Whybark published his findings on his blog in early 2005, and the post itself became a recurring source of traffic. Every couple of months, a large link-aggregator site would rediscover and share the story, generating thousands of visits each time. By July 2005, seven months after publication, the post was still drawing periodic surges of attention from sites like MetaFilter.

The meme also spawned merchandise, including t-shirts featuring the original flier image. Urban Dictionary entries documented the meme's distinctive language, with users quoting Terry's original text.

How to Use This Meme

Hopkin Green Frog works less as a reusable template and more as a Photoshop prompt. The typical approach:

1

Take the original lost frog flier image

2

Insert the frog (or the flier) into an unexpected context, like a movie poster, famous painting, or news broadcast

3

Alternatively, create a response flier, ransom note, or "sighting report" for the missing frog

4

Some edits place Hopkin in elaborate scenarios, like hiding among other famous frogs or appearing in historical photos

Cultural Impact

Hopkin Green Frog holds a particular place in early internet culture as one of the first "found object" memes, where a real-world artifact became raw material for online creativity. The meme predated the era of Reddit and Twitter, spreading instead through forums, blogs, and dedicated single-topic websites like lostfrog.org.

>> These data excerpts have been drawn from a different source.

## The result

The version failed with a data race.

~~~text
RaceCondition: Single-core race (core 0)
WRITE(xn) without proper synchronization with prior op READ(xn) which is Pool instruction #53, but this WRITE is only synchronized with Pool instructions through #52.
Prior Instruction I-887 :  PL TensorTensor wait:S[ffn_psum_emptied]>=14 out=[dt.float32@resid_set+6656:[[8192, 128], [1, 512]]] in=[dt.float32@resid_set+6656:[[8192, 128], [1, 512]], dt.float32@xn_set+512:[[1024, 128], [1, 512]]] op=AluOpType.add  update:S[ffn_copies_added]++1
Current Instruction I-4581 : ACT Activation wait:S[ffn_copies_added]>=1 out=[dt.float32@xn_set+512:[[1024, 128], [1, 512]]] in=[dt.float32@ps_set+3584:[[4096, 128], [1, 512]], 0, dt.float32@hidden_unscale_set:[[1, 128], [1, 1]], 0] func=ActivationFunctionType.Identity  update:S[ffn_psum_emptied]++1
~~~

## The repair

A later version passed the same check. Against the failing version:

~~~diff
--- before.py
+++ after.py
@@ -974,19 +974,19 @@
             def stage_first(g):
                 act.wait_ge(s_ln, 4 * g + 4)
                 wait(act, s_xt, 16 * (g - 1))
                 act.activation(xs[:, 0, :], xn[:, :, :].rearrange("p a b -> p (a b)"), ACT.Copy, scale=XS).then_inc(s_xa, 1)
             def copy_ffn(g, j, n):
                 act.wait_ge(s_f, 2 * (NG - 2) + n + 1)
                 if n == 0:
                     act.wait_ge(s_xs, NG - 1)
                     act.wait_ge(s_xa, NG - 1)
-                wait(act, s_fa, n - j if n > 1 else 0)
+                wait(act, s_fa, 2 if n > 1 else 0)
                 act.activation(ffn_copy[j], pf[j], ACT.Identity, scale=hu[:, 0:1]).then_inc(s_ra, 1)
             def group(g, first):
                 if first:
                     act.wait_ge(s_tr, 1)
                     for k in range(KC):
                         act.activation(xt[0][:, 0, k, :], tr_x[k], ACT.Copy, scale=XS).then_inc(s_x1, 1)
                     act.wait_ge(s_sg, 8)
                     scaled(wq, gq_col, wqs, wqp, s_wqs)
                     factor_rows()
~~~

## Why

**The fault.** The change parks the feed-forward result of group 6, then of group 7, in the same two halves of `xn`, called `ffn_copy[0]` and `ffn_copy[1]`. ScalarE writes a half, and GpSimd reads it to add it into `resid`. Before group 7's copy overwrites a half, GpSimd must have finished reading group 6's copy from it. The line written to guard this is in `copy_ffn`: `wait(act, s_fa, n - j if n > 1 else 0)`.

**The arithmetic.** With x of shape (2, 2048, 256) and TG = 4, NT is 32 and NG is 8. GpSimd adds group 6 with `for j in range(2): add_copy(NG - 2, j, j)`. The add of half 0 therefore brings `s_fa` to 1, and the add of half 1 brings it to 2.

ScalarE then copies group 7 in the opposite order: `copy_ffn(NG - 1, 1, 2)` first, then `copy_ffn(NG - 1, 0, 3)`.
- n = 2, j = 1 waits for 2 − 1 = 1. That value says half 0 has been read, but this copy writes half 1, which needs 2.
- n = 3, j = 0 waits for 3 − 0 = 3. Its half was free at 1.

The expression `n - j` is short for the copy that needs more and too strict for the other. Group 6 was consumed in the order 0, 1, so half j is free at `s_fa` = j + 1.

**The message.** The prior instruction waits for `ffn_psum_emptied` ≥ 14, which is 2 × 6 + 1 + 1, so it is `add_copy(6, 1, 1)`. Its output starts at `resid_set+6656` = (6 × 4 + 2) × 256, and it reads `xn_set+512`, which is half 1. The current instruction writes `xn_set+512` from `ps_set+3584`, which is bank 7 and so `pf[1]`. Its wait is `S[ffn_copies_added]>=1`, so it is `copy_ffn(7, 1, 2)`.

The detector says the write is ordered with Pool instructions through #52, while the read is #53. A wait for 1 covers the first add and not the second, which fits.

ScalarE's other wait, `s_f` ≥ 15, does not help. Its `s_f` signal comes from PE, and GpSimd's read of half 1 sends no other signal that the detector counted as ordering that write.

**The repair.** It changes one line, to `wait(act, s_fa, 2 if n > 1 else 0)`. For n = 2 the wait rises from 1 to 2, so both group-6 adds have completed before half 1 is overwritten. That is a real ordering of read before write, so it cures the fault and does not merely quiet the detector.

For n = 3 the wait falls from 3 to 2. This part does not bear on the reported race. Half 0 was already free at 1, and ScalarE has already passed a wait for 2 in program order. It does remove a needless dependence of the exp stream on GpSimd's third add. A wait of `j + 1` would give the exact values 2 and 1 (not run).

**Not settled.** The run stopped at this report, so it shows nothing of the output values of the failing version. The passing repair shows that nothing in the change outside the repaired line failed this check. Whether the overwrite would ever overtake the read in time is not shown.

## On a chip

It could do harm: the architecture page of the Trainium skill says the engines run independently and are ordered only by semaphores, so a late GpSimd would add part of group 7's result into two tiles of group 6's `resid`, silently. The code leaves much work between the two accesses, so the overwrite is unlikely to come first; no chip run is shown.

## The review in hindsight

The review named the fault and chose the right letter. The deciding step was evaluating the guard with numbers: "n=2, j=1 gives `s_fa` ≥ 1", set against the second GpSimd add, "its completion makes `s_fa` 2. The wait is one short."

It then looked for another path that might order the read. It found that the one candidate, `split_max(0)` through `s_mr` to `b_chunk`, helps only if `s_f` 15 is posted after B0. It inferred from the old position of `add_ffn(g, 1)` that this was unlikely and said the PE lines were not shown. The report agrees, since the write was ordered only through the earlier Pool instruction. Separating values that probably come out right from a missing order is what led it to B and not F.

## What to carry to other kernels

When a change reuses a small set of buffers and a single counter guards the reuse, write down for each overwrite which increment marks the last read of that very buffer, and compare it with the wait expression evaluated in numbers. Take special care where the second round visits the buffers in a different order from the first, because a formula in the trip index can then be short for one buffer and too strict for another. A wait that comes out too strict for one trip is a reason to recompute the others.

The backstory, once revealed, added an unexpected layer of pathos. Learning that Terry was an autistic teenager who genuinely lost a beloved toy complicated the meme's tone. Some users felt guilty about laughing; others argued the Photoshop edits were a form of tribute rather than mockery. Whybark's investigation became a frequently cited example of early internet journalism, where a blogger tracked down the real story behind a viral image.

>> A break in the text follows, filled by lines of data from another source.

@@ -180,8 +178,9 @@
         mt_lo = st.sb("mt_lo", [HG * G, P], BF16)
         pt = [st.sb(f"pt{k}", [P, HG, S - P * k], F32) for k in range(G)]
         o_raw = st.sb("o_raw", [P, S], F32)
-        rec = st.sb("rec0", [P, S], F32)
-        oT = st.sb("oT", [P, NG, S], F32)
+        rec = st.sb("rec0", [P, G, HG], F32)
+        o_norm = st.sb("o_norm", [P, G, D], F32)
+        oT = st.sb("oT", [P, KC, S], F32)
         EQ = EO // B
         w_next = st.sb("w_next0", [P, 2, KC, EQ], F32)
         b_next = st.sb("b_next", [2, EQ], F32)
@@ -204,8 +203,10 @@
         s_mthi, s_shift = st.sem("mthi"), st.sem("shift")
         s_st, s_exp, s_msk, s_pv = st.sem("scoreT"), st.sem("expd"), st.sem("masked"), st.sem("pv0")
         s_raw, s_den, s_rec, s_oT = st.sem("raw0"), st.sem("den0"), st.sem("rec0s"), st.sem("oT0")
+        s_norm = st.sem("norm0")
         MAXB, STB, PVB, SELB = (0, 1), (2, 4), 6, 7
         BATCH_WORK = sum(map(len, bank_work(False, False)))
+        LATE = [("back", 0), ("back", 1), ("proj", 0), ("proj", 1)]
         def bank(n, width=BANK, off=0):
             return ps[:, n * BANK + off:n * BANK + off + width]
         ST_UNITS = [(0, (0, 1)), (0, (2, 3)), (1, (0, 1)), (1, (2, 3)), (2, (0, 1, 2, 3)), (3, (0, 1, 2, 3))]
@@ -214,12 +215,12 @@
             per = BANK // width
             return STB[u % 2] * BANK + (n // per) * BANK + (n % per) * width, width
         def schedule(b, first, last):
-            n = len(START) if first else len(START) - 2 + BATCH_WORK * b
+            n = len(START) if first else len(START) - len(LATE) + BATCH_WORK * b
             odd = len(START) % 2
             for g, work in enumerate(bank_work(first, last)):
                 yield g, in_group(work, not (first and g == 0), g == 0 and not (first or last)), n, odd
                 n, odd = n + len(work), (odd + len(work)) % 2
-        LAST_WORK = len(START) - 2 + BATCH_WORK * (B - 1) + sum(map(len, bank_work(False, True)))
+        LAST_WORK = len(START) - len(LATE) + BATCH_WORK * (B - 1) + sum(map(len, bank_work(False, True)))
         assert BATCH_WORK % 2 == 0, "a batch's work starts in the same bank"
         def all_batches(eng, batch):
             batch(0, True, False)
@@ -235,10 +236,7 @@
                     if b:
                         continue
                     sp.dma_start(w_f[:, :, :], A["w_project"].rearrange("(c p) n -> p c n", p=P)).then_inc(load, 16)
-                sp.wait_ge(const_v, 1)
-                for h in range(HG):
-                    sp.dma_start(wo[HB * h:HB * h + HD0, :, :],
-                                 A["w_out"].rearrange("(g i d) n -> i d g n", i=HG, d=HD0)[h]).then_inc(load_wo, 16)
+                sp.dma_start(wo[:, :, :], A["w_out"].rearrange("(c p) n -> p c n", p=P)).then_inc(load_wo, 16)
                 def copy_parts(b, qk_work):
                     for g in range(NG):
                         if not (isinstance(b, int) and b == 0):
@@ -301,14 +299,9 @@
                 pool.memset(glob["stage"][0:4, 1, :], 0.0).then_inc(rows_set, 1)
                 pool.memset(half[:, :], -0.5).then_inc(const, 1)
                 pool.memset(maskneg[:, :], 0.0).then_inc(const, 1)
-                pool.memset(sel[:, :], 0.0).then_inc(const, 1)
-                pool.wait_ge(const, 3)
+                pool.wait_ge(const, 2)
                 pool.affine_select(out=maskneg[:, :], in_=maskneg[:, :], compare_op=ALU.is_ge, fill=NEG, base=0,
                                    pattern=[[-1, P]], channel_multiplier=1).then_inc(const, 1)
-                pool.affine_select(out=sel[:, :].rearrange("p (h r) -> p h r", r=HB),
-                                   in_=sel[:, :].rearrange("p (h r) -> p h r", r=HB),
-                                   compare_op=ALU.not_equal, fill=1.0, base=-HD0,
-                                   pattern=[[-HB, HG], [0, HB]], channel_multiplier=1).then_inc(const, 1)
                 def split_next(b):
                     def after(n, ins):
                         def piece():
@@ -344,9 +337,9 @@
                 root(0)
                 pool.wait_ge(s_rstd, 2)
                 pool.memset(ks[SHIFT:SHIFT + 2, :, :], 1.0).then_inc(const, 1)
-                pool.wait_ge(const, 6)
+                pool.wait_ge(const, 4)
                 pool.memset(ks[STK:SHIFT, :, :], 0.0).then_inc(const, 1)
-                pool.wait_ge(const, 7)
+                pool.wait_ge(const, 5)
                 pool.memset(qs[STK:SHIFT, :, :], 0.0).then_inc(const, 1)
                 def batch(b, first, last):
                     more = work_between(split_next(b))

The meme also raised early questions about the ethics of internet virality. Terry's father specifically asked that people stop calling and not send replacement frogs, noting his son was unaware of the internet's interest and it was better that way. This request was one of the internet's early encounters with the human consequences of turning someone's personal moment into public entertainment.

Fun Facts

The frog was a McDonald's Happy Meal toy from the "Animal Alley" promotion. Whybark found one on eBay for about $5.

Terry's father told the blogger that he was the first person to call the family about the frog, though a separate account from another forum user (citizenkafka) suggested Terry's mother already knew about lostfrog.org.

It appears Terry made at least two batches of fliers, with a second round posted in May 2004, which his father didn't know about.

The meme's distinctive grammar ("Him name is Hopkin Green Frog") became quotable shorthand in early internet culture.

Whybark's blog post about the investigation kept generating traffic surges for months, with large sites rediscovering it roughly every other month throughout 2005.

Derivatives & Variations

lostfrog.org

— A dedicated website collecting Photoshop edits of the Hopkin flier, serving as the meme's primary archive and community hub[1].

Hopkin merchandise

— T-shirts featuring the original flier image were produced and sold online[1].

MetaFilter discussion threads

— At least two major MetaFilter threads cataloged and discussed the meme and its backstory, becoming secondary archives of the meme's early spread[1].

Investigative blog posts

— Mike Whybark's detailed report on the real story behind the flier became a notable piece of early blog journalism[1].